Unwound – Fake Train

3 out of 5

Label: Kill Rock Stars

Produced by: Steve Fisk, Unwound

Landing right in the middle of Seattle indie and Dischord punk we have Unwound’s Fake train, 45 minutes of grungey riffs with post-punk stitching and shouty bits.  The group has their place in influential history, and from the opening ramble of Dragnalus – Witchy Poo-drummer Sara Lund’s stop/start stick work propelling forward the very DC-scratchy guitar and Justin Trosper hooting along atop it all – a lot of threads to other acts immediately begin to form, from more hard-edge Boston / Chicago stuff (the locations, chumps, not the bands) or winding back through the Up Records / KRS sound that would eventually morph into crowd-pleasing indie rock.  Second track Lucky Acid smooths the sound out but maintains the passion, well effected by Steve Fisk’s crisp production style, which generally keeps guitar work – even when heavily mired in noise and distortion like Unwound tends to like it – sounding very clear cut, appreciably amplifying the memorability of a good riff.  Trosper’s lyrics are a bit open-ended normal, but he spits them at the mix with abandon; with punk fervor.

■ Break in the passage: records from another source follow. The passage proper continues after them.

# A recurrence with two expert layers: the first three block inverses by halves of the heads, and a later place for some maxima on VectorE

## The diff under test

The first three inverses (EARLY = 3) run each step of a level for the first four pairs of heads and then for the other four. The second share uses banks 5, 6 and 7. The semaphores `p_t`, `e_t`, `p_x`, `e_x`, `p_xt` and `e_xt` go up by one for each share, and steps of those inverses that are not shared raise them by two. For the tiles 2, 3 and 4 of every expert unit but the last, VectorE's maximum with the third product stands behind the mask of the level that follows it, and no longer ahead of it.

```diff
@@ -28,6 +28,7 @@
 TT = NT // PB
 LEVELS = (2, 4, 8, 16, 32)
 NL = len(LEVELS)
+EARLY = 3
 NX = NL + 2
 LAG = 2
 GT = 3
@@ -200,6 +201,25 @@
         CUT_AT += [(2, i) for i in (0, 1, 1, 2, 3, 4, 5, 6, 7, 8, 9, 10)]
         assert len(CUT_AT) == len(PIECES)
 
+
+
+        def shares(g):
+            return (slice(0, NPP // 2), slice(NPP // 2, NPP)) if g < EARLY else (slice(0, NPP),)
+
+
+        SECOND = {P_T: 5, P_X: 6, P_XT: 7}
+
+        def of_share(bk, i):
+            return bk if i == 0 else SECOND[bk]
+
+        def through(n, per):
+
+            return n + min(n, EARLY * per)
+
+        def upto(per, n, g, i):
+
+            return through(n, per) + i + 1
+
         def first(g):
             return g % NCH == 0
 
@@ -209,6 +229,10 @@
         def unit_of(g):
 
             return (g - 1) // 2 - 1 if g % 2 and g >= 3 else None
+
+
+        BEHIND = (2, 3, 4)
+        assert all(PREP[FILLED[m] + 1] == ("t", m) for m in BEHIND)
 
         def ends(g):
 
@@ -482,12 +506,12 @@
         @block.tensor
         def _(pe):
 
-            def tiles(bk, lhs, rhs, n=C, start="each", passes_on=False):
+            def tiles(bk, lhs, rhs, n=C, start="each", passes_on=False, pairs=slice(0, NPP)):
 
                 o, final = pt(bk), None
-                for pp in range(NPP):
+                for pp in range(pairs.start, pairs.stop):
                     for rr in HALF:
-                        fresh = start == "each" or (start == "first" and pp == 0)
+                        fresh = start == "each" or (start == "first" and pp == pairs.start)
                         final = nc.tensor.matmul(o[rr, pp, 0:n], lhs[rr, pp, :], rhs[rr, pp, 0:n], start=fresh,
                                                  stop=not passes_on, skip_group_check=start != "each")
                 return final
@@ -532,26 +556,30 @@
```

Unfortunately, these two songs mostly cover the band’s bag of tricks, at least at this stage on the game.  The remaining tracks trade off between the two styles mentioned, occasionally leaning more heavily into one or the other, and the effect is never quite as grabbing as those first couple songs, perhaps simply by dint of their coming first.  Fake Train is still imminently listenable, and if you’ve got a lot of 90s indie post-something in your collection, Unwound notably fills a gap in the indie evolutionary timeline.  However, as the album registers as ‘good not great’ thanks to its limited palette, it similarly becomes clear why you might not hear them name-checked as often as others; even though their role as a stepping stone sound was certainly a necessary one, it’s easy to forget about the less scenic path traveled between more grabbing landmarks.